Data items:
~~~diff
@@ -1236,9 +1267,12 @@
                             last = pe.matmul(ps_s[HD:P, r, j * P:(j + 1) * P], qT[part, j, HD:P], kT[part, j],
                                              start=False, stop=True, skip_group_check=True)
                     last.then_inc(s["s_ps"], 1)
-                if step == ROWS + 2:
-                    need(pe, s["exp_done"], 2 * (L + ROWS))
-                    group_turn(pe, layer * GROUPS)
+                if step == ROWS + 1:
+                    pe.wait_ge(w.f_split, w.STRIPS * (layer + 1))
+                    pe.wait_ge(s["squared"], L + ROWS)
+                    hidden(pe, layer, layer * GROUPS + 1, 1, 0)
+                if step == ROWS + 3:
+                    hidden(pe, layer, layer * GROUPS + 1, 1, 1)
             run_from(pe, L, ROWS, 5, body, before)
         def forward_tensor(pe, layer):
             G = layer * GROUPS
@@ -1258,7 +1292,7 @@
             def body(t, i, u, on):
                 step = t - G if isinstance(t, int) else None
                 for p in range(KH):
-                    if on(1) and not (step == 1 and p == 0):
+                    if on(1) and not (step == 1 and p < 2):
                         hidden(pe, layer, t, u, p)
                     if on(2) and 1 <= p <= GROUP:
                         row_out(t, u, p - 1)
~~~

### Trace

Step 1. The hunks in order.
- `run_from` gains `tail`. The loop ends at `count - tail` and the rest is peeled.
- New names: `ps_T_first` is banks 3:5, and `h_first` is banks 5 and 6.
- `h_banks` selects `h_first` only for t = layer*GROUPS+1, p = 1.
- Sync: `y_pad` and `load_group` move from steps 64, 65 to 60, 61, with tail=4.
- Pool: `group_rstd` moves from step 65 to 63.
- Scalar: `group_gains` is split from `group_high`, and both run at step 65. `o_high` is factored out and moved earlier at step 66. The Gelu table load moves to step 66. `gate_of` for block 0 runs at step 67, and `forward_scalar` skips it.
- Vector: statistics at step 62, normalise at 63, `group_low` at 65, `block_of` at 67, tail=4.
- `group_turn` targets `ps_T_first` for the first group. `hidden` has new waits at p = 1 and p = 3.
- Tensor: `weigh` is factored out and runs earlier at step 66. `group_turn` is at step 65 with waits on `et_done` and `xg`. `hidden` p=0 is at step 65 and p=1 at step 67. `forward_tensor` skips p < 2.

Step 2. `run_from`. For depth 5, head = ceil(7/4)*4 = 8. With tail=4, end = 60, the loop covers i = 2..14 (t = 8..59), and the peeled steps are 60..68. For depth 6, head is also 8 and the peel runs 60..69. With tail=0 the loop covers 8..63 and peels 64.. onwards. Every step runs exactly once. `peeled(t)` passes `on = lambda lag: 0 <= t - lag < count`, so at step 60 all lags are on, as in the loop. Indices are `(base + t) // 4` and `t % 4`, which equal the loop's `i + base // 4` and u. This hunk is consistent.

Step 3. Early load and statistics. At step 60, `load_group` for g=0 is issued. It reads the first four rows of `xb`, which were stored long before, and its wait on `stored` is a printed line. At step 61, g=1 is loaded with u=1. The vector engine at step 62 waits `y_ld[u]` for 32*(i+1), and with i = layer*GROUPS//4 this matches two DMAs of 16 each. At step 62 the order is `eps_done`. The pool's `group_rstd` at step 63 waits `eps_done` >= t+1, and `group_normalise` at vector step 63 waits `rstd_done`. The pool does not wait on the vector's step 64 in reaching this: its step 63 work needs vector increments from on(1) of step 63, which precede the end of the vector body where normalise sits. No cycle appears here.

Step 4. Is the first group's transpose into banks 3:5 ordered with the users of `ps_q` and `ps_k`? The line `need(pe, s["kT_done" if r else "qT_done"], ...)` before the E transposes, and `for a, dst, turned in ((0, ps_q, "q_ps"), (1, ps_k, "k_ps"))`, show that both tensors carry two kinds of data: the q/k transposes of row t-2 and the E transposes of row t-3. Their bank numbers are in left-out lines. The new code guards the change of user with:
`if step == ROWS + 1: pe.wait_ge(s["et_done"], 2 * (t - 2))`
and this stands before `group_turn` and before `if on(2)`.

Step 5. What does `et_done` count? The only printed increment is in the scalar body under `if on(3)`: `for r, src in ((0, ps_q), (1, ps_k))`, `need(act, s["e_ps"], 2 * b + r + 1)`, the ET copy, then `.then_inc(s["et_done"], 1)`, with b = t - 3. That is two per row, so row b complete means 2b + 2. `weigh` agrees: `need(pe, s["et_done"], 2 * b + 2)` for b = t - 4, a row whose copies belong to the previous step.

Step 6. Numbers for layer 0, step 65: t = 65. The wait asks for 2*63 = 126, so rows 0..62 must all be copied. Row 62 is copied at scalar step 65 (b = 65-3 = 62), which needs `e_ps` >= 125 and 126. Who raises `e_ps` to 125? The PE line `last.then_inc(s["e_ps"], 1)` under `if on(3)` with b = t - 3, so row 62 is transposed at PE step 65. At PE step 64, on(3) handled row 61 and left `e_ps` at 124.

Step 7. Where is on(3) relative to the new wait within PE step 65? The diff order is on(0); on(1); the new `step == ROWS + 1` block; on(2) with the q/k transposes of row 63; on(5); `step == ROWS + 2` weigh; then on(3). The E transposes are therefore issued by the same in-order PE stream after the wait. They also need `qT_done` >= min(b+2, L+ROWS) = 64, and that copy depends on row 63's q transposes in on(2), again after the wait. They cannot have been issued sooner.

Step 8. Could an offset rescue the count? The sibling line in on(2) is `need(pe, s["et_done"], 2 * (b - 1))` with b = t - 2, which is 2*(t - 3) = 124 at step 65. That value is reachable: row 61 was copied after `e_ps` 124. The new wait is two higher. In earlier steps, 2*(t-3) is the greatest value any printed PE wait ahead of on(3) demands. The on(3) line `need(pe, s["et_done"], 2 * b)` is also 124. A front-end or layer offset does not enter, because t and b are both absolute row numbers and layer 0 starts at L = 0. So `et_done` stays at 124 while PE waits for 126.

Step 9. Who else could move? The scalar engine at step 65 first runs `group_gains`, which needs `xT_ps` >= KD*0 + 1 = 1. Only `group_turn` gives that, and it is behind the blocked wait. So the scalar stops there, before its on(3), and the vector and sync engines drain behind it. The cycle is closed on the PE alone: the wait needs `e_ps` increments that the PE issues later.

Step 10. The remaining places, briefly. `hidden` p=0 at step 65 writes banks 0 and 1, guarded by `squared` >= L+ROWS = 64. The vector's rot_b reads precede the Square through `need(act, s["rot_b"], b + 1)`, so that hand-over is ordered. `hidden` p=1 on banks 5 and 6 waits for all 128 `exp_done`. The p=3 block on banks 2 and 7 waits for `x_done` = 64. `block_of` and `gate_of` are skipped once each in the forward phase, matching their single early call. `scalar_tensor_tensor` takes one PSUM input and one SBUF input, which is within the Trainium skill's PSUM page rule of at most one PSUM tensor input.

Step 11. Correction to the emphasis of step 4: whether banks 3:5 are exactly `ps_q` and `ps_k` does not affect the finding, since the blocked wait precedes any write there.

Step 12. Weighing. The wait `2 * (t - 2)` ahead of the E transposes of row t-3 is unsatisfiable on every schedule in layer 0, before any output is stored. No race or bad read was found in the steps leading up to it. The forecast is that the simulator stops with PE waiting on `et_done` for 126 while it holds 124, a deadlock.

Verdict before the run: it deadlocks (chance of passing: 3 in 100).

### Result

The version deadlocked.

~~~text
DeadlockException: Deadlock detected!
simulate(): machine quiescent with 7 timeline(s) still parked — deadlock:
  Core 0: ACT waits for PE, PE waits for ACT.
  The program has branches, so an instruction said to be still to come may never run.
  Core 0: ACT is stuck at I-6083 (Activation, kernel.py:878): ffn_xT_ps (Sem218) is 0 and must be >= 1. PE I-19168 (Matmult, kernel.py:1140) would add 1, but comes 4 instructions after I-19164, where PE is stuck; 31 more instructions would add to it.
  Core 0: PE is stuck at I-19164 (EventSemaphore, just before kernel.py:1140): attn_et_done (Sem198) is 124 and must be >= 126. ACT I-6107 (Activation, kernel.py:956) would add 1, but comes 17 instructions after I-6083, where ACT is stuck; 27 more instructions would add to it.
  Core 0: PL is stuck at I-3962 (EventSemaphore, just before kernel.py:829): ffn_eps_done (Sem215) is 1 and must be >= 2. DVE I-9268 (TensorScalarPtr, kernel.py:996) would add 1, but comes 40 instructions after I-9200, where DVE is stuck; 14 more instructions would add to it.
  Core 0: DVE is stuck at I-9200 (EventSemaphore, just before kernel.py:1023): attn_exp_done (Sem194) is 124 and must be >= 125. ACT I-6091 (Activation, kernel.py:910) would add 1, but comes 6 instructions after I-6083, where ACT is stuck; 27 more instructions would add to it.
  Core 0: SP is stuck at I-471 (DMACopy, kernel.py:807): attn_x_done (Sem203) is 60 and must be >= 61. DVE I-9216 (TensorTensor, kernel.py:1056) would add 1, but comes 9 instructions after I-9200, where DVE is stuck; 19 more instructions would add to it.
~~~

- Problem to solve -
Among the records above, only the lines between the line holding "step 65 to 63." and the line holding "- Vector: statistics", inclusive, are to be output, exactly as written.

- Written answer -
- Pool: `group_rstd` moves from step 65 to 63.
- Scalar: `group_gains` is split from `group_high`, and both run at step 65. `o_high` is factored out and moved earlier at step 66. The Gelu table load moves to step 66. `gate_of` for block 0 runs at step 67, and `forward_scalar` skips it.
- Vector: statistics at step 62, normalise at 63, `group_low` at 65, `block_of` at 67, tail=4.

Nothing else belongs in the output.